(PROBLEM REQUIREMENTS):
Find all the lines in the entries below that hold the word "earlier" and copy them.

Segment Start: MATERIAL FOR THIS TASK

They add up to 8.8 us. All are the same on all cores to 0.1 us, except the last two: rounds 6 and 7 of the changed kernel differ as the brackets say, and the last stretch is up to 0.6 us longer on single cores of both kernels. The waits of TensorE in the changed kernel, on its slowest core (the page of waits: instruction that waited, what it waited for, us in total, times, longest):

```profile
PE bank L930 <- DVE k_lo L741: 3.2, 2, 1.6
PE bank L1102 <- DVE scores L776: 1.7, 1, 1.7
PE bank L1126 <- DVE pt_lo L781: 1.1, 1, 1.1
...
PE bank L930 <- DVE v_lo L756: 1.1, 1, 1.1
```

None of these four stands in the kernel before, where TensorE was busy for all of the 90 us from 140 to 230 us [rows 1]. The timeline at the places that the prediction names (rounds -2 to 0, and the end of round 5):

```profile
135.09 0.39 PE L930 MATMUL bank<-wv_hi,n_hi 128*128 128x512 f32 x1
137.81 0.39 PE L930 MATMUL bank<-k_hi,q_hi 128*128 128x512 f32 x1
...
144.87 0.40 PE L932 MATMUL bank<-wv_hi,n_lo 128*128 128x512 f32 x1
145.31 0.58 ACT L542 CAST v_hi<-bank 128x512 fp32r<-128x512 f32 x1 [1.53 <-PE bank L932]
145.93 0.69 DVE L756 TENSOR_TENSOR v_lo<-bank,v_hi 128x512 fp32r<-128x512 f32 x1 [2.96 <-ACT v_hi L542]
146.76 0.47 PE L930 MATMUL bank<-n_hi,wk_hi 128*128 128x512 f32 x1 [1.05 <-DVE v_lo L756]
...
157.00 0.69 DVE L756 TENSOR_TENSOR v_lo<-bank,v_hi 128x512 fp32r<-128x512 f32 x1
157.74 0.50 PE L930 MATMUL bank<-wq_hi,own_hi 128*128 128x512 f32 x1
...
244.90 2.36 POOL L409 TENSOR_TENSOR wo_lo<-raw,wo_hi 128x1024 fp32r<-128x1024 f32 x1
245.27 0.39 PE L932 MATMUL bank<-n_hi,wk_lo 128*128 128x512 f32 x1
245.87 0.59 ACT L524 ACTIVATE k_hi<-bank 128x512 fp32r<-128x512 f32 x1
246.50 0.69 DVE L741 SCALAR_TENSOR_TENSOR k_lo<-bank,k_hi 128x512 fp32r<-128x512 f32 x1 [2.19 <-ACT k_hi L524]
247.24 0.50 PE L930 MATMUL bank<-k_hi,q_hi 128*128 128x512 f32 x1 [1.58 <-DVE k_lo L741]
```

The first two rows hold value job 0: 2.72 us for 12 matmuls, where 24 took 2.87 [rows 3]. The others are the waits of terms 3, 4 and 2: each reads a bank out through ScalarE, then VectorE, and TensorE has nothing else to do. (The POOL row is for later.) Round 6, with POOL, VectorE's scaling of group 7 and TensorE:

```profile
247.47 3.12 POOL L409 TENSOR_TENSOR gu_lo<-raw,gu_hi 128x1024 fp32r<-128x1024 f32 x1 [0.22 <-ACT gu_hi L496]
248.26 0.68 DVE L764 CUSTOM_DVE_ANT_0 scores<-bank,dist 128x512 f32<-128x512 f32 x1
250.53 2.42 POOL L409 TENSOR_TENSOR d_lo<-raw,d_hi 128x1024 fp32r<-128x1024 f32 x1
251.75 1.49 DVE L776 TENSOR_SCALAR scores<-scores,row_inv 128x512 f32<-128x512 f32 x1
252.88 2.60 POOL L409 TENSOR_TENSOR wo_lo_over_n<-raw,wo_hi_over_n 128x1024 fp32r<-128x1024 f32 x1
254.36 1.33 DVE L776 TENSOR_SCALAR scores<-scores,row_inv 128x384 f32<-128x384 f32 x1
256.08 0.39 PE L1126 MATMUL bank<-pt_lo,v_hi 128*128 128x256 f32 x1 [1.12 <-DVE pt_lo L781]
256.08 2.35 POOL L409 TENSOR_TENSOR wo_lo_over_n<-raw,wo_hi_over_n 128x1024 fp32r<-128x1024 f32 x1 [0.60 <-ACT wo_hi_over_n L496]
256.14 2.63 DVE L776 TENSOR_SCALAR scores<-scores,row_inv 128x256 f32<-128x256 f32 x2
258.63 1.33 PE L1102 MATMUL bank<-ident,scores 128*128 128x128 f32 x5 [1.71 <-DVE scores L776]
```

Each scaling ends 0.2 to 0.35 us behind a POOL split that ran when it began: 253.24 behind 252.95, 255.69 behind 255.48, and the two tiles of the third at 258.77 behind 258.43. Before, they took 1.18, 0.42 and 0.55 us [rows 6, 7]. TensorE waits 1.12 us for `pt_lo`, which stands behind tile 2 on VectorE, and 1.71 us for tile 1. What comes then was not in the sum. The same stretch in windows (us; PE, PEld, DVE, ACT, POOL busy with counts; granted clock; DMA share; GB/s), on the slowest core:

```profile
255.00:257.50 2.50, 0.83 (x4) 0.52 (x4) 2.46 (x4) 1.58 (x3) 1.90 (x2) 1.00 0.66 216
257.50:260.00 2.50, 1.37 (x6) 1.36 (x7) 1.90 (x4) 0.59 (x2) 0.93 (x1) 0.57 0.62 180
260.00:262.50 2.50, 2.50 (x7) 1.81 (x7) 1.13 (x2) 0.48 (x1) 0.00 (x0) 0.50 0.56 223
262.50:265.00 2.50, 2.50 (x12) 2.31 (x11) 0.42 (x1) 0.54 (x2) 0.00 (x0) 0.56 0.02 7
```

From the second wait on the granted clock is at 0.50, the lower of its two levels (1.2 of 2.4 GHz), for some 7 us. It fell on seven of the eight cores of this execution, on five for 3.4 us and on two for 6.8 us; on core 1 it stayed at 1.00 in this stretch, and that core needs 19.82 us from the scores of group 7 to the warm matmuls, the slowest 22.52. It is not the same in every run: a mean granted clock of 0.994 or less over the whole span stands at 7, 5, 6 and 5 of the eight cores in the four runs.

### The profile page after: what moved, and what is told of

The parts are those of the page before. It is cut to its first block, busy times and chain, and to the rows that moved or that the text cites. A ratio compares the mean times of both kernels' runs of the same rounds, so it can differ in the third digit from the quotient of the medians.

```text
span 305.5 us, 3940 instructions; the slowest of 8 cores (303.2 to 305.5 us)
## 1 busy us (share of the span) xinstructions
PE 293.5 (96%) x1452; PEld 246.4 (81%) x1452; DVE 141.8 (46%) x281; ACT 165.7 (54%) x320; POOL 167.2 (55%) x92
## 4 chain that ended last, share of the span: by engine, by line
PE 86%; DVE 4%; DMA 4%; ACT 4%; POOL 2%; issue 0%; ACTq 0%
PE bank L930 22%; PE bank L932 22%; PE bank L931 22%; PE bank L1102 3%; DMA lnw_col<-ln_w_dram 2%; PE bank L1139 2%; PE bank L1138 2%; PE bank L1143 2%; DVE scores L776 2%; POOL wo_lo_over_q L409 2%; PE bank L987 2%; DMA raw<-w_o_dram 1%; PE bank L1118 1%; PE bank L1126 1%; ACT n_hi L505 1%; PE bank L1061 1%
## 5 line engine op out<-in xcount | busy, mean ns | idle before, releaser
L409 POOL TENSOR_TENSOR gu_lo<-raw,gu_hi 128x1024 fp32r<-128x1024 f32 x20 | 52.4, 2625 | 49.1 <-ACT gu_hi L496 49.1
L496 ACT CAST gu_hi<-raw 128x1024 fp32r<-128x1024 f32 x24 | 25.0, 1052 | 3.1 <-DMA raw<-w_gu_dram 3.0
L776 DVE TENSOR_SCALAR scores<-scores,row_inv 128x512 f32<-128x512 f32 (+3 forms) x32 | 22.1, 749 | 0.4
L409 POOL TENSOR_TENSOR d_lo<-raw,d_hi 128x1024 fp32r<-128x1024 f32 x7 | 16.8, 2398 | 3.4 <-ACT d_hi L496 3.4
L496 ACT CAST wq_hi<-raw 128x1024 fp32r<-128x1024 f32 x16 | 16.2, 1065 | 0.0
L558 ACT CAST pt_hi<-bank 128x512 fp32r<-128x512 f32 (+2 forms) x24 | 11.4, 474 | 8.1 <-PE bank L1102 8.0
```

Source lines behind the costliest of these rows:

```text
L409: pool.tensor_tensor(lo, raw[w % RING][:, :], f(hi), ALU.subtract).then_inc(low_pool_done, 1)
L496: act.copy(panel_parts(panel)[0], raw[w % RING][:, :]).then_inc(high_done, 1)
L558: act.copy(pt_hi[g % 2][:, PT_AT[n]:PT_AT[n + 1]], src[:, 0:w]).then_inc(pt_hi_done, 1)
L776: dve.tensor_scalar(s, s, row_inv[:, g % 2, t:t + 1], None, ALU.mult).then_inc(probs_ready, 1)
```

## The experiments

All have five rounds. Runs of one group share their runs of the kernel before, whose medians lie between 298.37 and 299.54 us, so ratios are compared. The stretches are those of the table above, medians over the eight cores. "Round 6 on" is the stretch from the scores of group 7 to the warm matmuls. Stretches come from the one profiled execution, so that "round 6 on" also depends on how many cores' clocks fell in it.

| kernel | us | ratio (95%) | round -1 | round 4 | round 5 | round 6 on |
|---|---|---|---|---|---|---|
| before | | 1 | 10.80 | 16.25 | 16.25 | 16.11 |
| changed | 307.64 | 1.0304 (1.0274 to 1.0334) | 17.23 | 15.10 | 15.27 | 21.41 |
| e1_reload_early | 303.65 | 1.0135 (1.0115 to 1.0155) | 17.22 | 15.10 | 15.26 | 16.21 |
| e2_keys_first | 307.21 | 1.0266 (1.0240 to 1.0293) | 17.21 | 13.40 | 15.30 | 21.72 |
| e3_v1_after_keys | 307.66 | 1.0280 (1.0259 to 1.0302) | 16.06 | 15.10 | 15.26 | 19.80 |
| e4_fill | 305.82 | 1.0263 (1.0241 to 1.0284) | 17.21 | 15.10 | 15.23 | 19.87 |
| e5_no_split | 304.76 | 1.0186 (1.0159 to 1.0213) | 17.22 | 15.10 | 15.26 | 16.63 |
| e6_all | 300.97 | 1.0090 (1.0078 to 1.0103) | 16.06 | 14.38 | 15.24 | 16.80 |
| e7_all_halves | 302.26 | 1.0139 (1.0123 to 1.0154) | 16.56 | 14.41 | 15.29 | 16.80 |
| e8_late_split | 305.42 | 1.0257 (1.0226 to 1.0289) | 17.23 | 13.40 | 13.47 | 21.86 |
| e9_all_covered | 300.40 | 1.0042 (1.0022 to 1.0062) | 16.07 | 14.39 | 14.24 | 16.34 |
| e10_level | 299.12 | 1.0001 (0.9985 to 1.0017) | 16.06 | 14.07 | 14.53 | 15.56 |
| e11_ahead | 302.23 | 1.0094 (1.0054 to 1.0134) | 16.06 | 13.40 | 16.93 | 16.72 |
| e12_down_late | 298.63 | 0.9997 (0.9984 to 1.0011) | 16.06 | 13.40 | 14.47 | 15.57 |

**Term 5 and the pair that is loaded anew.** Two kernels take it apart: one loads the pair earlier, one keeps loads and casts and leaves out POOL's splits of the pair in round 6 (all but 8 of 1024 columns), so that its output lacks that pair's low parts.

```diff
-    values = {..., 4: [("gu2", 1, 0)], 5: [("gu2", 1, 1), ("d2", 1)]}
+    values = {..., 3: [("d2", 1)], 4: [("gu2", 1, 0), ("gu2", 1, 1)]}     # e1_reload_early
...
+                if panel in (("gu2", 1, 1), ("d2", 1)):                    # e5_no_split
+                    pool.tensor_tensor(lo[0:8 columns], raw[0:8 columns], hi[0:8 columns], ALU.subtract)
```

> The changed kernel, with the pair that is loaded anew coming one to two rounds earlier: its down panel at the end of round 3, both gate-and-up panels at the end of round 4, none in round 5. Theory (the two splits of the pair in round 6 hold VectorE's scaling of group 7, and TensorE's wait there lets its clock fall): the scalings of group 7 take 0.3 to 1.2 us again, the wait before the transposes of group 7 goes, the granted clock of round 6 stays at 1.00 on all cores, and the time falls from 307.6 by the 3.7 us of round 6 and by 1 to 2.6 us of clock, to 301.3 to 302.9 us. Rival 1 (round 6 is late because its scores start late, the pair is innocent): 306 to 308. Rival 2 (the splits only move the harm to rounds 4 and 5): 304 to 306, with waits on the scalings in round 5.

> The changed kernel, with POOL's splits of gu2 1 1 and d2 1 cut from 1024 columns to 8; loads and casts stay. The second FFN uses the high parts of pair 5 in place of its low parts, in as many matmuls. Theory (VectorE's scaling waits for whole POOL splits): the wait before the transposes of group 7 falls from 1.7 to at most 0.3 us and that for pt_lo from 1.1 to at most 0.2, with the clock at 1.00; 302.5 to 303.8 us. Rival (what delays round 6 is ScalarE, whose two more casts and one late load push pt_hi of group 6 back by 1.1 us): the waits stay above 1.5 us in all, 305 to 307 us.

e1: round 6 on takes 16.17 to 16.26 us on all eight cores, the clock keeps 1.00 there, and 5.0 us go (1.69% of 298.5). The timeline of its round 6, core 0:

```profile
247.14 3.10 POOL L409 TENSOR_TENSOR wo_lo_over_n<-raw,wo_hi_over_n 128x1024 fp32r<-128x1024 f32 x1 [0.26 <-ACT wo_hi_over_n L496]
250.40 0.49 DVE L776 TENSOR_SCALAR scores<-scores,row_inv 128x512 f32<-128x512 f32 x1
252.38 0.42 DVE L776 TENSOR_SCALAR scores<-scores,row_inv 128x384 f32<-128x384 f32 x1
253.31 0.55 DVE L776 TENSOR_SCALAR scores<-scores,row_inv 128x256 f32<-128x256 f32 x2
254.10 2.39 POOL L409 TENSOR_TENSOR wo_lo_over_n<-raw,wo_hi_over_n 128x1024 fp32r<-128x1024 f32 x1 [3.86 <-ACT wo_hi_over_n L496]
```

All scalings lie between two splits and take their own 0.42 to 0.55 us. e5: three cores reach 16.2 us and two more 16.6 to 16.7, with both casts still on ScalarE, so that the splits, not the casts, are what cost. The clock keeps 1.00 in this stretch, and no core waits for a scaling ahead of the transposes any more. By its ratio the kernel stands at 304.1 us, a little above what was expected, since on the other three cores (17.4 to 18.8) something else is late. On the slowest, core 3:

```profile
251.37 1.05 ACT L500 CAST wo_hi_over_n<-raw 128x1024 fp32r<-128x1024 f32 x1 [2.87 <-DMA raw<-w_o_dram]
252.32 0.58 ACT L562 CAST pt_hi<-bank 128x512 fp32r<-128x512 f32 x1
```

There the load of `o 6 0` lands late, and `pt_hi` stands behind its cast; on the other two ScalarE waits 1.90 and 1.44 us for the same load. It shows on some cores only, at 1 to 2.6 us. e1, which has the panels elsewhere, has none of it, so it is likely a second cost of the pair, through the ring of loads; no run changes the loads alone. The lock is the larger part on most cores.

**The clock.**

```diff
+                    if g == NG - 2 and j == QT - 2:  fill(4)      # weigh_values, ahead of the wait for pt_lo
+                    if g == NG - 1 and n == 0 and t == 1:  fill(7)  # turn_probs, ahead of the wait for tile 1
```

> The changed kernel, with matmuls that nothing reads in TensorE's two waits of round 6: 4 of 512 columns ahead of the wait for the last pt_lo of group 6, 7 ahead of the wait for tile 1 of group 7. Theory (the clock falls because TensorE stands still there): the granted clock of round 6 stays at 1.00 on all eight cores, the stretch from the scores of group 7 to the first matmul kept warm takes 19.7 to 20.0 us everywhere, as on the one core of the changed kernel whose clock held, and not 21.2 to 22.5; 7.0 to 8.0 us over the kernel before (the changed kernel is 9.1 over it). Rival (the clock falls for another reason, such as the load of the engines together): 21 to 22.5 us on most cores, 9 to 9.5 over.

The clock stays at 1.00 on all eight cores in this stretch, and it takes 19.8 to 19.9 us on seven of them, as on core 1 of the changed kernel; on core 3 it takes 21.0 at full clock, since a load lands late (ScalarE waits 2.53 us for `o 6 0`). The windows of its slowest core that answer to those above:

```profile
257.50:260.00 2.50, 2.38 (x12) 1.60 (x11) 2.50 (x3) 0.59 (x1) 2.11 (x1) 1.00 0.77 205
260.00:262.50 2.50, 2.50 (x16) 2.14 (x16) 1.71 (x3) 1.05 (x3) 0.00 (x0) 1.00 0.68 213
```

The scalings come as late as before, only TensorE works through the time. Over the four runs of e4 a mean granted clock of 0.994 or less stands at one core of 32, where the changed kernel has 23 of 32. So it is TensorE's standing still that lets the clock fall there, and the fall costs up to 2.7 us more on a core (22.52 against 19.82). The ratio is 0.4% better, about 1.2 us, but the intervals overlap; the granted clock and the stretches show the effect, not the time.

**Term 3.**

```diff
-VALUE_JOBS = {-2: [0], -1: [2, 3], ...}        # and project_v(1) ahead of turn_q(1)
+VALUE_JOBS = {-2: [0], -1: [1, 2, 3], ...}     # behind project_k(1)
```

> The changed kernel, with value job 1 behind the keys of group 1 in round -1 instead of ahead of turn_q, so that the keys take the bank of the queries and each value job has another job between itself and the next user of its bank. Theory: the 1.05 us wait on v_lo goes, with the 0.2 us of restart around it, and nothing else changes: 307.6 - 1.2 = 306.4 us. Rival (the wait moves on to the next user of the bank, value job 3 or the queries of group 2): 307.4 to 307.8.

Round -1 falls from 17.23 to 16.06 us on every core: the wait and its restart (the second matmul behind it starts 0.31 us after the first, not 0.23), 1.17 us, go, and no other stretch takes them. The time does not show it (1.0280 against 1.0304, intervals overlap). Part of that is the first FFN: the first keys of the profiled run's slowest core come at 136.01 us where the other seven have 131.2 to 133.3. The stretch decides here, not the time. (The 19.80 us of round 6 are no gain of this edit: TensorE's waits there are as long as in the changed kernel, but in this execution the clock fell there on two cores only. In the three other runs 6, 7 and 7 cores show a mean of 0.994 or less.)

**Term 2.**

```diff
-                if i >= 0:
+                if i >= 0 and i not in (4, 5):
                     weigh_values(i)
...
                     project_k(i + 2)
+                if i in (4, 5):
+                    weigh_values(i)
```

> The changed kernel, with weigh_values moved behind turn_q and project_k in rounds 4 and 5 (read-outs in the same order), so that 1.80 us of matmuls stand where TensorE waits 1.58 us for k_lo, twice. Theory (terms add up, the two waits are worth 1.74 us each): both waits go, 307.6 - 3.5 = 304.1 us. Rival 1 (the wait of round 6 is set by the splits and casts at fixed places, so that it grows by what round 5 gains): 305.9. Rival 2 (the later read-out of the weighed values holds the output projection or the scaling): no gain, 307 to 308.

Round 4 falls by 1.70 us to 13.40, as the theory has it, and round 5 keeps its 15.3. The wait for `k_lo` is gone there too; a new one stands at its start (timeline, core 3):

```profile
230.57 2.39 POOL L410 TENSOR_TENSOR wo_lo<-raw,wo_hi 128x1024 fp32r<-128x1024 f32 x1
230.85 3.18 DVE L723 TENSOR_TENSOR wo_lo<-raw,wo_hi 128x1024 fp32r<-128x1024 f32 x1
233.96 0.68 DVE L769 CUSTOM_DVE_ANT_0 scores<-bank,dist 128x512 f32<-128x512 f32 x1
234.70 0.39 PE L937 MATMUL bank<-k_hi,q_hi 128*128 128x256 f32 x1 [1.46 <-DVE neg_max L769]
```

Segment End: MATERIAL FOR THIS TASK

(ANSWER SECTION):
**Term 5 and the pair that is loaded anew.** Two kernels take it apart: one loads the pair earlier, one keeps loads and casts and leaves out POOL's splits of the pair in round 6 (all but 8 of 1024 columns), so that its output lacks that pair's low parts.
> The changed kernel, with the pair that is loaded anew coming one to two rounds earlier: its down panel at the end of round 3, both gate-and-up panels at the end of round 4, none in round 5. Theory (the two splits of the pair in round 6 hold VectorE's scaling of group 7, and TensorE's wait there lets its clock fall): the scalings of group 7 take 0.3 to 1.2 us again, the wait before the transposes of group 7 goes, the granted clock of round 6 stays at 1.00 on all cores, and the time falls from 307.6 by the 3.7 us of round 6 and by 1 to 2.6 us of clock, to 301.3 to 302.9 us. Rival 1 (round 6 is late because its scores start late, the pair is innocent): 306 to 308. Rival 2 (the splits only move the harm to rounds 4 and 5): 304 to 306, with waits on the scalings in round 5.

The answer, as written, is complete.